Siangnya lanjut dengan Batik Air juga dari Jakarta Cengkareng ke Makassar (CGK-UPG), lama perjalanan 2 jam 15 menit. Hidangannya lengkap seperti dari Tarakan tadi. Ada nasi ayam bumbu rendang, roti dan minum. Hiburan audio video nya juga lengkap. Ada informasi pula di majalahnya bahwa Batik Air menyiapkan menu khusus, diantaranya menu vegetarian dan pizza foccacia untuk rute Singapura, Kuala Lumpur dan Denpasar, bekerjasama dengan Malindo Air. Adapun menu nusantara yang dapat dinikmati antara lain : nasi liwet ayam goreng lengkuas, nasi ayam bumbu cabai hijau, dan nasi goreng jamur dengan ayam panggang. Semua makanan berkualitas/bermutu, aman dan halal. Informasi lainnya jumlah pesawat Batik Air saat ini ada 55 unit dengan umur rata-rata 7 bulan. Wow.

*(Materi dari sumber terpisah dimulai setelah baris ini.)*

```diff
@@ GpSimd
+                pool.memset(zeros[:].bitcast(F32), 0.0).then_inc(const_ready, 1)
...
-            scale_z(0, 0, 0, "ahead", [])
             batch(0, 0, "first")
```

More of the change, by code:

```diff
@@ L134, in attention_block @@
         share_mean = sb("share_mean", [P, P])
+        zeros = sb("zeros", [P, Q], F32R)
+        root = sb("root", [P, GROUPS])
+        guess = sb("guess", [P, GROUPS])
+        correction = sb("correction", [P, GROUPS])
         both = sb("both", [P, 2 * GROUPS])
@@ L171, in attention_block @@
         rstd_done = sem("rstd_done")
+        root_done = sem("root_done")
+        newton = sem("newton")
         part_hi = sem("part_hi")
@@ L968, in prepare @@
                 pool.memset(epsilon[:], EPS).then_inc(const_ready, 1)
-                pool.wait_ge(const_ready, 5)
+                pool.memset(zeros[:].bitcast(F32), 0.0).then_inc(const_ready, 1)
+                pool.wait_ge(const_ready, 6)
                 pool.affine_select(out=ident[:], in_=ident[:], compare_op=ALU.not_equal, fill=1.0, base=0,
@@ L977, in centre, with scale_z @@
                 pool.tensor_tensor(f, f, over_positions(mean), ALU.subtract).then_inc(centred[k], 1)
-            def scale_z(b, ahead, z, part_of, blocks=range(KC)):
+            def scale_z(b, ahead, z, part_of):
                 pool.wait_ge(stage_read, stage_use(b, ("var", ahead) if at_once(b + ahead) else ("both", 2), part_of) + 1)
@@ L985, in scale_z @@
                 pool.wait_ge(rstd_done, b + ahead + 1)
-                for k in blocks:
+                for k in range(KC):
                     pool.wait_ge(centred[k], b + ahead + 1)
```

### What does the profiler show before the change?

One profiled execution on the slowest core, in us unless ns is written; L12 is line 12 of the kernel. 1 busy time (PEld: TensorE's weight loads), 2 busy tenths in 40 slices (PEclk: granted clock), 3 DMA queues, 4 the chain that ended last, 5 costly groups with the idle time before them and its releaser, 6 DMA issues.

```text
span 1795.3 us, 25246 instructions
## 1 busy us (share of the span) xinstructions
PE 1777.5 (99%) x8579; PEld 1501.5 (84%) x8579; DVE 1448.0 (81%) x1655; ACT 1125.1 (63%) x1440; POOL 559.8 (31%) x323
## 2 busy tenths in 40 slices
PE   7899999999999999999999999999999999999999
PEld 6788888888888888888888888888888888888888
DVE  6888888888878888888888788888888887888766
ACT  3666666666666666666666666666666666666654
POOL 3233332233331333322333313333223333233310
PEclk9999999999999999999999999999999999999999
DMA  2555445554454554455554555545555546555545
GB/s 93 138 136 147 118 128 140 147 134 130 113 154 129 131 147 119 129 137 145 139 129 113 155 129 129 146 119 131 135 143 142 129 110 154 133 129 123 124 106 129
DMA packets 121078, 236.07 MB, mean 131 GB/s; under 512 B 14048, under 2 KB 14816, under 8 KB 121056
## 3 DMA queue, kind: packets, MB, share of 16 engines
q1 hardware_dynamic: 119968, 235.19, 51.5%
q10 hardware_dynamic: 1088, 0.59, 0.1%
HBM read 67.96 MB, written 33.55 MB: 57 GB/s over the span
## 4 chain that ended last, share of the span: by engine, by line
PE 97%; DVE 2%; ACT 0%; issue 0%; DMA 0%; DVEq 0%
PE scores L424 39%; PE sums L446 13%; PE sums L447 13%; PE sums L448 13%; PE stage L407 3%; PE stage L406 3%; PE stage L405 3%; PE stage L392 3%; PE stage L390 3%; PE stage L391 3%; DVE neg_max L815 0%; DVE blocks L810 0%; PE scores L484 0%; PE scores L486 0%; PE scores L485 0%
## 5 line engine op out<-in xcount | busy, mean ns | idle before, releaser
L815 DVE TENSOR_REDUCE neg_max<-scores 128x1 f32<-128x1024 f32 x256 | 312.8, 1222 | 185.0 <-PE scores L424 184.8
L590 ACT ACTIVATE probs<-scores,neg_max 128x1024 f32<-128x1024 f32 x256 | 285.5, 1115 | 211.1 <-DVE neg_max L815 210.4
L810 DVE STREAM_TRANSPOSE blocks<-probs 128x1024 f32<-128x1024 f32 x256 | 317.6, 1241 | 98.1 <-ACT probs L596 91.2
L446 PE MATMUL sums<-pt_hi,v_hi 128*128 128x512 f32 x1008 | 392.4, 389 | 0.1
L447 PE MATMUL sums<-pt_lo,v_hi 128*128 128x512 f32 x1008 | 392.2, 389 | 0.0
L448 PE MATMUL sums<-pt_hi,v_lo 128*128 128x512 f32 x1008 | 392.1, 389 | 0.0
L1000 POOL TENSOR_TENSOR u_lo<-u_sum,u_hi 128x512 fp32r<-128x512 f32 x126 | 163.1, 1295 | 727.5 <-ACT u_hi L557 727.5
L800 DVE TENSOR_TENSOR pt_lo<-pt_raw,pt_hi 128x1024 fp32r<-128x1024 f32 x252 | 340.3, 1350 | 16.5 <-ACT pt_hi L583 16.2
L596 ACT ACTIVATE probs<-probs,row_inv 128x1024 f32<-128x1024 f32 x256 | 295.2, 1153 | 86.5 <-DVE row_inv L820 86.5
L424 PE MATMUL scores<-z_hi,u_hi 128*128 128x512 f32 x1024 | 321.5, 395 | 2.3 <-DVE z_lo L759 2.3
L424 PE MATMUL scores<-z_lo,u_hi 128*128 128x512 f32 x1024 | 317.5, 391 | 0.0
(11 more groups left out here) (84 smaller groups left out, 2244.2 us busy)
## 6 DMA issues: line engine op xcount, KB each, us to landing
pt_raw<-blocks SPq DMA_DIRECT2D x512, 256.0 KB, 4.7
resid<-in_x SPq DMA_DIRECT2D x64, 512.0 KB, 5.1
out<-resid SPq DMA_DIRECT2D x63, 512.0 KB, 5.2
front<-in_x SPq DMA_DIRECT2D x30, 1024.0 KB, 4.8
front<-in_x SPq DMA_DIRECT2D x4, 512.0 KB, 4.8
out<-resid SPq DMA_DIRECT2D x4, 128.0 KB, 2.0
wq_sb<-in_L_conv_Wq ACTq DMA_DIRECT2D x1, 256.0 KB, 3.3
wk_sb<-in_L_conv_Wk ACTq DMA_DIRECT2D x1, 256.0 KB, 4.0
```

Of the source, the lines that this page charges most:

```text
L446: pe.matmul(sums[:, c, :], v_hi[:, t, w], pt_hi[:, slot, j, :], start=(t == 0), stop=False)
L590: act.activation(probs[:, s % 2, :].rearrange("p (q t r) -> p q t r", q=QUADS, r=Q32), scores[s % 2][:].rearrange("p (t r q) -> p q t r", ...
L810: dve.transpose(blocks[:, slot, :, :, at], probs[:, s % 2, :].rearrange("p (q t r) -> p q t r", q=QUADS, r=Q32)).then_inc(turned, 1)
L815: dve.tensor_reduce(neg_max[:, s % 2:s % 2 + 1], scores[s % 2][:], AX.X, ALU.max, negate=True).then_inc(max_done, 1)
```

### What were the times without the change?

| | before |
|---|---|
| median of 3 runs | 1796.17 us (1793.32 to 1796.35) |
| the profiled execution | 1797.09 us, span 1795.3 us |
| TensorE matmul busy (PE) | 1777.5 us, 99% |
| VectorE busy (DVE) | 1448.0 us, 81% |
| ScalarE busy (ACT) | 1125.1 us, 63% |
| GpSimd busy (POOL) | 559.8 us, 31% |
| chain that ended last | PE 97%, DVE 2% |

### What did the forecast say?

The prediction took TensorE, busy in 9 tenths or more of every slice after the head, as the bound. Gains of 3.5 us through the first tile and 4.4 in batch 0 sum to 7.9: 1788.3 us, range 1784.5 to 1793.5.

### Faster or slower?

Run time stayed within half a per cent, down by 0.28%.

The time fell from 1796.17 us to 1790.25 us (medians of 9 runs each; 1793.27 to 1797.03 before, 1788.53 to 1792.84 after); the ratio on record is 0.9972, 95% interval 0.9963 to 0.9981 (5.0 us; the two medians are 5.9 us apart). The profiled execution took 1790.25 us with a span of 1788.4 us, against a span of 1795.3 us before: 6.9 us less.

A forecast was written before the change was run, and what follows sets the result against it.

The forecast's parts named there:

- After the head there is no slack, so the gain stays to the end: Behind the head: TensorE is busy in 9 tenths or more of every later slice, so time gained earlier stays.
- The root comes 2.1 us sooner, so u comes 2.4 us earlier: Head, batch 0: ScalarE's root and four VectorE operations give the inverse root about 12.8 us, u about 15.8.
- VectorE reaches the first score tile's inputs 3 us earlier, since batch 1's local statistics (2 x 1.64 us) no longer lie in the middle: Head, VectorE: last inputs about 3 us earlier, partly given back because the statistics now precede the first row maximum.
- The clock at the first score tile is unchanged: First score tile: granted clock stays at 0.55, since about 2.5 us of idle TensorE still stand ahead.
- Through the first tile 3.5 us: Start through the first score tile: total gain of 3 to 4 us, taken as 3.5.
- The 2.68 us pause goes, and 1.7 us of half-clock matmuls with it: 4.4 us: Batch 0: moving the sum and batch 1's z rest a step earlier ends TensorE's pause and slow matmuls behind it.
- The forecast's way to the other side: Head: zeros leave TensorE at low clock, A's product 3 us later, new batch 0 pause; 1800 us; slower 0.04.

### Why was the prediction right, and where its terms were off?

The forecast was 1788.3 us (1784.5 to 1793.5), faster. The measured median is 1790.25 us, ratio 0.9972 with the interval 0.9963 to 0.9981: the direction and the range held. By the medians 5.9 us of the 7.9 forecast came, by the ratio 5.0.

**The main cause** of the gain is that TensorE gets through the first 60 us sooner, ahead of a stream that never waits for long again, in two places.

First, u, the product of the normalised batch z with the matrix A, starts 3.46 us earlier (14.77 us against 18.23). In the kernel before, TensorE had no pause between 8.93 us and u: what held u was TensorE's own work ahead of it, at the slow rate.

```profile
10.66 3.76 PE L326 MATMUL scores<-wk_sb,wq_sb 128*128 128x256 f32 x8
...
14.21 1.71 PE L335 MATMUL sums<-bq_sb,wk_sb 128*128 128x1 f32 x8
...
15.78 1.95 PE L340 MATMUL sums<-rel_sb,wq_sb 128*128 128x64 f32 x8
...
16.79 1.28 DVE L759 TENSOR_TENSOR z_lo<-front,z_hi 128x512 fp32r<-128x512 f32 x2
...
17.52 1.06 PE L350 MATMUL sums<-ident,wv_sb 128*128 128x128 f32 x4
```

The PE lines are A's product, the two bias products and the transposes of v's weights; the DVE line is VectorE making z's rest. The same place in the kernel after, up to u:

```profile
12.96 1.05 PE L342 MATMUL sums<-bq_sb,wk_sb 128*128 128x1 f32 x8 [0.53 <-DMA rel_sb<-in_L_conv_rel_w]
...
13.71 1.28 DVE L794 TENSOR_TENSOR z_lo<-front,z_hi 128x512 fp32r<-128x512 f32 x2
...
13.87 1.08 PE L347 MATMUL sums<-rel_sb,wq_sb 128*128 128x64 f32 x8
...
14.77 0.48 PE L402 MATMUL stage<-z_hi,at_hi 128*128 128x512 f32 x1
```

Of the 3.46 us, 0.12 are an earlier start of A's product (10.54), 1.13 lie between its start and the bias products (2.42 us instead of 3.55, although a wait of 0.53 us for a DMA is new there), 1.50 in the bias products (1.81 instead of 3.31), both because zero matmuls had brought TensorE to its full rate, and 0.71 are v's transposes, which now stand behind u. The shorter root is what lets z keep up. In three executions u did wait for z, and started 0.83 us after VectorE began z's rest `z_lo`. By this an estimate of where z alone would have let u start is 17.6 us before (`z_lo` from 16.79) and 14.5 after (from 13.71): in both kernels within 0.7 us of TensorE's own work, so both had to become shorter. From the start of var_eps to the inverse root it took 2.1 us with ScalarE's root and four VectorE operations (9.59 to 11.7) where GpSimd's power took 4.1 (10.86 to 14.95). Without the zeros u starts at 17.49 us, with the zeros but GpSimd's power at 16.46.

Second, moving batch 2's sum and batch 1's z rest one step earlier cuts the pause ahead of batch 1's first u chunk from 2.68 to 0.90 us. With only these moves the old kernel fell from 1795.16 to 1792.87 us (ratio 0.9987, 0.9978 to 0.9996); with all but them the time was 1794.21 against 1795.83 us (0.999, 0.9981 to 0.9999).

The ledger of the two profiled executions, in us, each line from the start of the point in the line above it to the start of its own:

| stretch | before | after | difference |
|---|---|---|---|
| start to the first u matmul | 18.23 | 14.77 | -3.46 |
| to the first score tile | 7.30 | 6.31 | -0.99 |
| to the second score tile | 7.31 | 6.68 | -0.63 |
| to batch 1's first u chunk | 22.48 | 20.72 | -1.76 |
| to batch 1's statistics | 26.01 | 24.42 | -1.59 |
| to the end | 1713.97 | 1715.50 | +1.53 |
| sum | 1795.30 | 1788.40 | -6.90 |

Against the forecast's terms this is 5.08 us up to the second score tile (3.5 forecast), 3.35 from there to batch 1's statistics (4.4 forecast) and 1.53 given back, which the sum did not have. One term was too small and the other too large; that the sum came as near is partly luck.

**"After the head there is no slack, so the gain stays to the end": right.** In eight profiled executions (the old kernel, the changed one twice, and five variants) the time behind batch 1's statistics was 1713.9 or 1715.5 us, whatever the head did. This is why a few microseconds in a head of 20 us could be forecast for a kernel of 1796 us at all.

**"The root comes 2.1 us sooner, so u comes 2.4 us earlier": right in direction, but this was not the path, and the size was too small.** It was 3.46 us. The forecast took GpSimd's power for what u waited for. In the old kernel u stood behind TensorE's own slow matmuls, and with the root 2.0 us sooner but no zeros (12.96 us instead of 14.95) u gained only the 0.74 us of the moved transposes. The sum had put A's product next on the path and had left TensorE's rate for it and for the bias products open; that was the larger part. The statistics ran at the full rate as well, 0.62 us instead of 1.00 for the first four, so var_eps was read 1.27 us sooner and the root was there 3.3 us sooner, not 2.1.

Setelah dari Makassar lanjut ke Ambon (UPG-AMQ), menggunakan Batik Air pula. Lama penerbangan 1 jam 55 menit, tidak ada makanan maupun hiburan. Hanya snack, minuman dan bacaan. Beberapa penerbangan Batik Air memang belum terpasang inflight entertainment, untuk mengalihkan kebosanan baca majalah Batik Air saja.